Let’s also examine hedge fund activity in other stocks similar to The St. Joe Company (NYSE:JOE). These stocks are Callaway Golf Company (NYSE:ELY), UP Fintech Holding Limited (NASDAQ:TIGR), First Midwest Bancorp Inc (NASDAQ:FMBI), Barnes Group Inc. (NYSE:B), Jack in the Box Inc. (NASDAQ:JACK), Accolade, Inc. (NASDAQ:ACCD), and Xencor Inc (NASDAQ:XNCR). All of these stocks’ market caps are similar to JOE’s market cap.
Ticker | No of HFs with positions | Total Value of HF Positions (x1000) | Change in HF Position |
---|---|---|---|
ELY | 40 | 504141 | 0 |
TIGR | 14 | 103231 | 6 |
FMBI | 13 | 114585 | -3 |
B | 18 | 42924 | 6 |
JACK | 30 | 302872 | -4 |
ACCD | 19 | 471681 | -2 |
XNCR | 16 | 269589 | 0 |
Average | 21.4 | 258432 | 0.4 |
View table here if you experience formatting issues.

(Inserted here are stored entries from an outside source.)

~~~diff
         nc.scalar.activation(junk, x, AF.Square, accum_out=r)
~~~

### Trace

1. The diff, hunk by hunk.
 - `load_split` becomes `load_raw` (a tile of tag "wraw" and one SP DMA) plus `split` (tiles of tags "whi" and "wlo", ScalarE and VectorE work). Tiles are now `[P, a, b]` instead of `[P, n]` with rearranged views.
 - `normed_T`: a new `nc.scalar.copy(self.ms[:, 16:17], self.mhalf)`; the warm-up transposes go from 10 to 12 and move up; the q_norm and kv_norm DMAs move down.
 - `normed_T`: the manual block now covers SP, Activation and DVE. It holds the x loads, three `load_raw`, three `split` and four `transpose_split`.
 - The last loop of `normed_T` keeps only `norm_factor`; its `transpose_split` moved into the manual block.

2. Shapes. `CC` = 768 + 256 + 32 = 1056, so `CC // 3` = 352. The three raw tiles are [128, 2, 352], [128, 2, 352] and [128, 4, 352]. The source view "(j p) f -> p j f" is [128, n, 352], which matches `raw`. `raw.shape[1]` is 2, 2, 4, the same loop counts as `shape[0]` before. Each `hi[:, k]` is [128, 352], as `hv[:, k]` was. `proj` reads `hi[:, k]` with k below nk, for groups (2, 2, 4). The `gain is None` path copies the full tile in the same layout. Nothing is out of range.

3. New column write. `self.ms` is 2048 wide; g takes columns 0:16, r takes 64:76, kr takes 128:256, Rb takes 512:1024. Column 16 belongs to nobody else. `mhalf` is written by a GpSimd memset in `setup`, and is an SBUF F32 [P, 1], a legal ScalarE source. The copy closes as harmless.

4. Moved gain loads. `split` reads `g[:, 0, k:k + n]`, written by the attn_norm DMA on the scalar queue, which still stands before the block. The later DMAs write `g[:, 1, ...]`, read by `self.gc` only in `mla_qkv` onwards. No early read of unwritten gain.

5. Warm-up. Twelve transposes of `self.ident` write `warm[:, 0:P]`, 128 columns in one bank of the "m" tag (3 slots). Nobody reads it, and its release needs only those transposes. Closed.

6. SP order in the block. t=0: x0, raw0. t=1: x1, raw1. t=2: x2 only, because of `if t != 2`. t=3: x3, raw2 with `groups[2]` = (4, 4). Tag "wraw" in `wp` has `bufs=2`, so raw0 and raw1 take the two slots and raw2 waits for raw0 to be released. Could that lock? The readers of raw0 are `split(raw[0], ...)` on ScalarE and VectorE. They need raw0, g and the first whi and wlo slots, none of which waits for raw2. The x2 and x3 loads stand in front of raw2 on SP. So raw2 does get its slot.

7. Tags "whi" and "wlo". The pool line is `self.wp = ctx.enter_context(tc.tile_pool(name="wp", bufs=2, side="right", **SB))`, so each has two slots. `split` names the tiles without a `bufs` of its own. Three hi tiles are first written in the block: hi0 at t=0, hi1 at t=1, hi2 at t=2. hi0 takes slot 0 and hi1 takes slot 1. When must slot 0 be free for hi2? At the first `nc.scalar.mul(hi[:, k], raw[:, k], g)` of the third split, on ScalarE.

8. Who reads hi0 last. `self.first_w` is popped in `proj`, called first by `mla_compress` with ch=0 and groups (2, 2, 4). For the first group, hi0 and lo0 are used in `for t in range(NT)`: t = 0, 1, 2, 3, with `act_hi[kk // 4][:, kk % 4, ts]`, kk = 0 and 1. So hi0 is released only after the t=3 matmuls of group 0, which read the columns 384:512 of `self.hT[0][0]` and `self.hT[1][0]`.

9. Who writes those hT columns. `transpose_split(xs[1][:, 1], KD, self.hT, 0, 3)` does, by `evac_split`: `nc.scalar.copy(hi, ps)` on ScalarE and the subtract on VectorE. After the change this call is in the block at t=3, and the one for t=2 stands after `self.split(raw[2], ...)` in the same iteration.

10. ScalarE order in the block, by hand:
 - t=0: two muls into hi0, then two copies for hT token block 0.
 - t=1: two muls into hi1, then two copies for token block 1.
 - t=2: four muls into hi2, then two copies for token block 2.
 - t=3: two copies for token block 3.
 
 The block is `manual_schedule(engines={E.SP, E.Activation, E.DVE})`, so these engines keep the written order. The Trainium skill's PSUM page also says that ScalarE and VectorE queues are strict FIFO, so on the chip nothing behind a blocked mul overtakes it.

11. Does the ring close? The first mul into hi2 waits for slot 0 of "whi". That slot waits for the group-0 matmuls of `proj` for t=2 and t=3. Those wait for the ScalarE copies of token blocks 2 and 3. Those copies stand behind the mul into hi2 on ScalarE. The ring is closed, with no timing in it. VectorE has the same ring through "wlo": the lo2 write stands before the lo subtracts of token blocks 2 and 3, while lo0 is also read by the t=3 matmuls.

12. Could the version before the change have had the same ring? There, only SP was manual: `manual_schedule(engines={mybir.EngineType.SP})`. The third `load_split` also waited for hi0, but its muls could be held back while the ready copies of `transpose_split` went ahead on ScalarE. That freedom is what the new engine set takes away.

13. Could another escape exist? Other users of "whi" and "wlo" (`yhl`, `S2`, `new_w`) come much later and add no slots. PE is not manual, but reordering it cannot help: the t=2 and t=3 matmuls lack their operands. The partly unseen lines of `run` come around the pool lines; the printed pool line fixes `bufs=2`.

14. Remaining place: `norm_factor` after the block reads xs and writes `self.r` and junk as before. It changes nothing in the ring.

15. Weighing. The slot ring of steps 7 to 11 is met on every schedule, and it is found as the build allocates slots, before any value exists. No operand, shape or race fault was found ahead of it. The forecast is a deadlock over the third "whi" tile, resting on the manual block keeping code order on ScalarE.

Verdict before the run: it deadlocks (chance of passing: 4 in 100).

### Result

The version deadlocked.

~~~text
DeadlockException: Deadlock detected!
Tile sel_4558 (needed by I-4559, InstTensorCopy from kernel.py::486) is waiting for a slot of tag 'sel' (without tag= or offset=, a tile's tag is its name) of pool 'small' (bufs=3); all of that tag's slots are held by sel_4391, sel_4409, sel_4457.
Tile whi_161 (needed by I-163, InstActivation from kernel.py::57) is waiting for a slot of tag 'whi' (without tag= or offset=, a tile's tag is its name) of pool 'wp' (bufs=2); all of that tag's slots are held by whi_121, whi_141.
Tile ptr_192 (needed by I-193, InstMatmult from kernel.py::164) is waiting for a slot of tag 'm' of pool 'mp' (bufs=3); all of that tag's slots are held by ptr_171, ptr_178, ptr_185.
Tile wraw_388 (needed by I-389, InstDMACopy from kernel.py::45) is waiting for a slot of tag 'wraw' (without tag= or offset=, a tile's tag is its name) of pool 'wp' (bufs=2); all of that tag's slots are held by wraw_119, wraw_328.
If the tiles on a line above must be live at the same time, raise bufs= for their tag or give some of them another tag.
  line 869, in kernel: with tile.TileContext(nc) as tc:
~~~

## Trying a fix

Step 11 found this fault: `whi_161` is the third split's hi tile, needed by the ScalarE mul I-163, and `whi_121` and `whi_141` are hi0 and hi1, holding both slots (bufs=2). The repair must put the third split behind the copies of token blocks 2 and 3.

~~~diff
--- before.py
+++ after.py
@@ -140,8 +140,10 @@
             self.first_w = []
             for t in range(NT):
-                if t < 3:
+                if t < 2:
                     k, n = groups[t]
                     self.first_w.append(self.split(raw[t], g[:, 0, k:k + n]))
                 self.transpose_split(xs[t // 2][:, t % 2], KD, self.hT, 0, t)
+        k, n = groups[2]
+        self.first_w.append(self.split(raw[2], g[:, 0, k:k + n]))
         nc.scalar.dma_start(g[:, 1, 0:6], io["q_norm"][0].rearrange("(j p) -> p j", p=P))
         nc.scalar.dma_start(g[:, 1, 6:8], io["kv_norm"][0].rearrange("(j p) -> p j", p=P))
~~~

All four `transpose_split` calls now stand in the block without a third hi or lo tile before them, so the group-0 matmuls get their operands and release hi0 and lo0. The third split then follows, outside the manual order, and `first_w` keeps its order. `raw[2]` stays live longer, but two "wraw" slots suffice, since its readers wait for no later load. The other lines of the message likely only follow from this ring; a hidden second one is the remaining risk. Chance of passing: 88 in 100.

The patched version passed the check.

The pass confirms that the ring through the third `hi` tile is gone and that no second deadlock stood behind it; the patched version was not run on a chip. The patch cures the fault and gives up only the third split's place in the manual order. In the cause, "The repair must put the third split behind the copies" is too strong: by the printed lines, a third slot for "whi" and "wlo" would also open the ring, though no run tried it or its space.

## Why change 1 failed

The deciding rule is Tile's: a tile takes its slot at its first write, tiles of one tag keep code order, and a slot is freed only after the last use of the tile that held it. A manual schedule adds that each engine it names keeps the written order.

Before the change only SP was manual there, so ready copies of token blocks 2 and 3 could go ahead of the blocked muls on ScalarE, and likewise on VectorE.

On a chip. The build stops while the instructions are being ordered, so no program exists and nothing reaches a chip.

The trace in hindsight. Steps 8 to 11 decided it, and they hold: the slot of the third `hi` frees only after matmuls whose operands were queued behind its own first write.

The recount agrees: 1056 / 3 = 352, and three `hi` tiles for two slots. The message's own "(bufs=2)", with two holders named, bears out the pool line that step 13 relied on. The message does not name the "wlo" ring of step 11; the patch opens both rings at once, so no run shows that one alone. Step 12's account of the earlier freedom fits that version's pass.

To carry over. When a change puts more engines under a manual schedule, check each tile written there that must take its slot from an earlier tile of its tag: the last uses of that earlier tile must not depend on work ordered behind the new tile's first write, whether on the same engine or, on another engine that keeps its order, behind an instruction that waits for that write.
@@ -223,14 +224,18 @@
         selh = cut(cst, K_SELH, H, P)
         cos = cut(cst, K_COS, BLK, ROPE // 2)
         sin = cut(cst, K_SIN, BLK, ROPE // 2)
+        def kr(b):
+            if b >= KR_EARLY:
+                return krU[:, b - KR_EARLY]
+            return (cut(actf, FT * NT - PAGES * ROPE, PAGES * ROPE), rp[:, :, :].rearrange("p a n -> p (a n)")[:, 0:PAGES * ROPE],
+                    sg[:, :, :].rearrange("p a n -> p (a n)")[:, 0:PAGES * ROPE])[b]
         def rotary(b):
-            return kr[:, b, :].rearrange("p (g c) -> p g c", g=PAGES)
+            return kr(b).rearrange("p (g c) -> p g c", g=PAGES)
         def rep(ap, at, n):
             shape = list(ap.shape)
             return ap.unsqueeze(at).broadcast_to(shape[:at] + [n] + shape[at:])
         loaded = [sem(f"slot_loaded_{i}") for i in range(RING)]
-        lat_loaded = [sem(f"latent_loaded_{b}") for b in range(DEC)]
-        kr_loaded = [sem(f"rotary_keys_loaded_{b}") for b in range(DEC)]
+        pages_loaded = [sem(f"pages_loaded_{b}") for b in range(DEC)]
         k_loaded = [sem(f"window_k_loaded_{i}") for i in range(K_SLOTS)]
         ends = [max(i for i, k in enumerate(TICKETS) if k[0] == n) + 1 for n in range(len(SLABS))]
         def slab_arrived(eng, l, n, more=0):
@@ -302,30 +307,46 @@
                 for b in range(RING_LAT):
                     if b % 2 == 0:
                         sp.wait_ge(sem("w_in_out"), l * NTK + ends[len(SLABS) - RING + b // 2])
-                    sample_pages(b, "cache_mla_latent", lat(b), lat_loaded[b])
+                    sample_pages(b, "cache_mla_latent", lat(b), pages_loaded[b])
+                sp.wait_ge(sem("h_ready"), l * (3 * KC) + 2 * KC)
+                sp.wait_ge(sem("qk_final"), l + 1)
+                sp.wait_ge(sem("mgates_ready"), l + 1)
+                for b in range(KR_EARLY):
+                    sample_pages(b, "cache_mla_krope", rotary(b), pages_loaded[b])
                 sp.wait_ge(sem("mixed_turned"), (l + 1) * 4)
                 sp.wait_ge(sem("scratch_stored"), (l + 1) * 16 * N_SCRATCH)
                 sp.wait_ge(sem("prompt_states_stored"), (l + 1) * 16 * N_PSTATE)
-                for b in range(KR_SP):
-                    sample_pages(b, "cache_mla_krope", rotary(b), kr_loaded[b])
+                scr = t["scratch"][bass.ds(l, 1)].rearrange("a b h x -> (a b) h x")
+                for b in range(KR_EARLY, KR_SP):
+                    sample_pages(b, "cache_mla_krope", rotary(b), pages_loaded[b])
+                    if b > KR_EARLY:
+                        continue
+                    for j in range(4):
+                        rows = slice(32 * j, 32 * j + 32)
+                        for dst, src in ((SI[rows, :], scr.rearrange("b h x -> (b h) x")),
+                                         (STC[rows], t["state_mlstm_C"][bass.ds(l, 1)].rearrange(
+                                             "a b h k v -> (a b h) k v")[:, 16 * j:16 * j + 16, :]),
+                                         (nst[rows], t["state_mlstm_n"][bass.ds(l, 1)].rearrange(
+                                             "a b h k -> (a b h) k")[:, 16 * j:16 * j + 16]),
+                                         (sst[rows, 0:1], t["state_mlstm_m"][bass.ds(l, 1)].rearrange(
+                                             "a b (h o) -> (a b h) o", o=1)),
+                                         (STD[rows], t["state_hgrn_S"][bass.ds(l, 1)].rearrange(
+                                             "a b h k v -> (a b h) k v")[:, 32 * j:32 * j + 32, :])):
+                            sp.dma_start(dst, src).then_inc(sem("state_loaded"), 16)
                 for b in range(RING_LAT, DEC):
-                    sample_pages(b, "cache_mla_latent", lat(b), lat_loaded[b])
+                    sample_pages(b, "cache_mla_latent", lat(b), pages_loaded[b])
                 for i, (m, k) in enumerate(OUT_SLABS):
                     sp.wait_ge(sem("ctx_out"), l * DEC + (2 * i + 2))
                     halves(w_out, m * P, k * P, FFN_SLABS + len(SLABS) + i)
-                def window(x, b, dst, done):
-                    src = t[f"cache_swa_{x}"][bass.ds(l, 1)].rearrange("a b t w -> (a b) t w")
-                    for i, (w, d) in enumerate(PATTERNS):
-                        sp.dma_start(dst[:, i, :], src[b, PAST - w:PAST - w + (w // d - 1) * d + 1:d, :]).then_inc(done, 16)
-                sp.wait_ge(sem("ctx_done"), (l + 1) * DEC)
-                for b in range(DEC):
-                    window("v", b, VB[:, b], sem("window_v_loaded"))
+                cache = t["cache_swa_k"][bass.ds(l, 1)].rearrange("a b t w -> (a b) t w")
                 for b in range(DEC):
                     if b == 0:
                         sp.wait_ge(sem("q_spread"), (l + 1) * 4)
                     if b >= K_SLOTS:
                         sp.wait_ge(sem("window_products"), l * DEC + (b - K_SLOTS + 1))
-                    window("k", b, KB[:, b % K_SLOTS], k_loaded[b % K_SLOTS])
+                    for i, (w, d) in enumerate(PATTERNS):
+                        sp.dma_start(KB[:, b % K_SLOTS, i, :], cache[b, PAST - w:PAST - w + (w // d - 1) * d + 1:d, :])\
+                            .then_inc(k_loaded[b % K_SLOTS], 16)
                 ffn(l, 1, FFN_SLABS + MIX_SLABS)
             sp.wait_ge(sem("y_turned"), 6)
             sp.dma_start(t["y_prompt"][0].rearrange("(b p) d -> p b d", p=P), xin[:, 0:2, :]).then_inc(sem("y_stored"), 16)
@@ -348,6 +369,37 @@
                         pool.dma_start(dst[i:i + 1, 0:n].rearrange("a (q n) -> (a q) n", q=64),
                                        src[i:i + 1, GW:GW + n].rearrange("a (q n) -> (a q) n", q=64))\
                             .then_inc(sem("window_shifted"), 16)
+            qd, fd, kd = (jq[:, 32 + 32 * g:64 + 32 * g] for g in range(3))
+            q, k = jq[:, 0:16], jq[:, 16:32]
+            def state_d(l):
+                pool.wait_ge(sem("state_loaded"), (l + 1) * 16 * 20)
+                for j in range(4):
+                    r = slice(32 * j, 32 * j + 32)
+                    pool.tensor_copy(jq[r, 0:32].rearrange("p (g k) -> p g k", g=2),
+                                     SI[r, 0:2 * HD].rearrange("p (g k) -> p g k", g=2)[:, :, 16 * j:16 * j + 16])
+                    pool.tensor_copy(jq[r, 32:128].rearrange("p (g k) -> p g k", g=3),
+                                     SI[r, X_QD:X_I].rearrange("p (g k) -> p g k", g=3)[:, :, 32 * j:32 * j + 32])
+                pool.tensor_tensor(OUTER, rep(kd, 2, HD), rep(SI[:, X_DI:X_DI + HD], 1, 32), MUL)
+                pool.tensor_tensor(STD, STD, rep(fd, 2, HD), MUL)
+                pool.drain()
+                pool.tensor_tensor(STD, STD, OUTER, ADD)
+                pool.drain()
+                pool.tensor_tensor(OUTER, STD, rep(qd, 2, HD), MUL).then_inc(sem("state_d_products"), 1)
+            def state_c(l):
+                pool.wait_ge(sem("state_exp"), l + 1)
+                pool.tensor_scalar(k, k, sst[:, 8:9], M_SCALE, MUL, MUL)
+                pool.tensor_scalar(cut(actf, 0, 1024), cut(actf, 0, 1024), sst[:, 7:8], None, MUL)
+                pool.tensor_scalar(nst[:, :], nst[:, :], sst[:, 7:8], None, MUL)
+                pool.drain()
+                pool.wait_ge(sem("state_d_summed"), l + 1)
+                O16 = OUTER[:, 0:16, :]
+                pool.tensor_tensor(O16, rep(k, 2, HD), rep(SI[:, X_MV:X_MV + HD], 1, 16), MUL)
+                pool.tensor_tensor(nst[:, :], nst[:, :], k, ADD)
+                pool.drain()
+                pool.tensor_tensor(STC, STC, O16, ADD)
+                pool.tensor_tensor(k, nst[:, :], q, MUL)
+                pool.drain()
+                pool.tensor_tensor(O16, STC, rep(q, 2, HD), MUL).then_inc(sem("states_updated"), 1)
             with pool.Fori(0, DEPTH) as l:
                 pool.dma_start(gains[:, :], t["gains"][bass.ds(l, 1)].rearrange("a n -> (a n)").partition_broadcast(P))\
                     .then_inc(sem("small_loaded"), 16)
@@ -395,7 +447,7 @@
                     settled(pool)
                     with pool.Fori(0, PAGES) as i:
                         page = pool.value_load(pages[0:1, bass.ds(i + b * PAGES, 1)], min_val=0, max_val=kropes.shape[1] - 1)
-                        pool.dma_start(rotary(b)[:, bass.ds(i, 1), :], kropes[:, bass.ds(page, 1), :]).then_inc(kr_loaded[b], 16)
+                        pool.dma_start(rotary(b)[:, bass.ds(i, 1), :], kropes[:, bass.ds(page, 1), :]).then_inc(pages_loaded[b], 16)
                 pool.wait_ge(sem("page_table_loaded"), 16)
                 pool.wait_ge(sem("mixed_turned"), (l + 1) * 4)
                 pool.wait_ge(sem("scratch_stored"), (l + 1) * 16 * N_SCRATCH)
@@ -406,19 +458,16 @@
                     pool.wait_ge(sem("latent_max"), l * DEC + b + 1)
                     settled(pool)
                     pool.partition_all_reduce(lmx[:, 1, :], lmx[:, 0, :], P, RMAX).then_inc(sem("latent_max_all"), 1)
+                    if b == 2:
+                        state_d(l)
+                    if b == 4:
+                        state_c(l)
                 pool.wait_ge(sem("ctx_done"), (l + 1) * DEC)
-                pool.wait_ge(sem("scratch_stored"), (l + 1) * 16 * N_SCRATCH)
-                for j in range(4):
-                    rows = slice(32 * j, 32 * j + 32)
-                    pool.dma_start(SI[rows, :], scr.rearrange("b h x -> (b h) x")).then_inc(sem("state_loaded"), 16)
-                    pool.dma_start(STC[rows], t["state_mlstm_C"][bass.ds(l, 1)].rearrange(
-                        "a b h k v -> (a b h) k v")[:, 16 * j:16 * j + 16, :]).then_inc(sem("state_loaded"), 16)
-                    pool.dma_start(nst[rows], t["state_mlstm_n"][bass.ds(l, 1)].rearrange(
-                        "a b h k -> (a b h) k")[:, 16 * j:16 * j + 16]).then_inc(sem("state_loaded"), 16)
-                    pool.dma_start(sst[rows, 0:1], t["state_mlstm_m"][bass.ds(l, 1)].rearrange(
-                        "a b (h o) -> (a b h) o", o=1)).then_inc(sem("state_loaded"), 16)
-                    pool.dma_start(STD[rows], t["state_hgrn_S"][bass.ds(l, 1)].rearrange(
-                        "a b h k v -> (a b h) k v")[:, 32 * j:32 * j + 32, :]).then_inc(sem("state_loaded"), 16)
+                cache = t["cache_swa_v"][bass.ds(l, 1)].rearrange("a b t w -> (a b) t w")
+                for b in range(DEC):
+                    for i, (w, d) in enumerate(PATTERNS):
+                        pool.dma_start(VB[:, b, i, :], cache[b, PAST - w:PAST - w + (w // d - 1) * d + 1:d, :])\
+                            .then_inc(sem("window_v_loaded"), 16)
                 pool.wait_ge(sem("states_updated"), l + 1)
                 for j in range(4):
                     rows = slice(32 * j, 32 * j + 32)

As you can see these stocks had an average of 21.4 hedge funds with bullish positions and the average amount invested in these stocks was $258 million. That figure was $1178 million in JOE’s case. Callaway Golf Company (NYSE:ELY) is the most popular stock in this table. On the other hand First Midwest Bancorp Inc (NASDAQ:FMBI) is the least popular one with only 13 bullish hedge fund positions. The St. Joe Company (NYSE:JOE) is not the least popular stock in this group but hedge fund interest is still below average. Our overall hedge fund sentiment score for JOE is 47.4. Stocks with higher number of hedge fund positions relative to other stocks as well as relative to their historical range receive a higher sentiment score. This is a slightly negative signal and we’d rather spend our time researching stocks that hedge funds are piling on. Our calculations showed that top 5 most popular stocks among hedge funds returned 95.8% in 2019 and 2020, and outperformed the S&P 500 ETF (SPY) by 40 percentage points. These stocks gained 28.5% in 2021 through July 23rd and surpassed the market again by 10.1 percentage points. Unfortunately JOE wasn’t nearly as popular as these 5 stocks (hedge fund sentiment was quite bearish); JOE investors were disappointed as the stock returned 3.3% since the end of March (through 7/23) and underperformed the market. If you are interested in investing in large cap stocks with huge upside potential, you should check out the top 5 most popular stocks among hedge funds as most of these stocks already outperformed the market in 2021.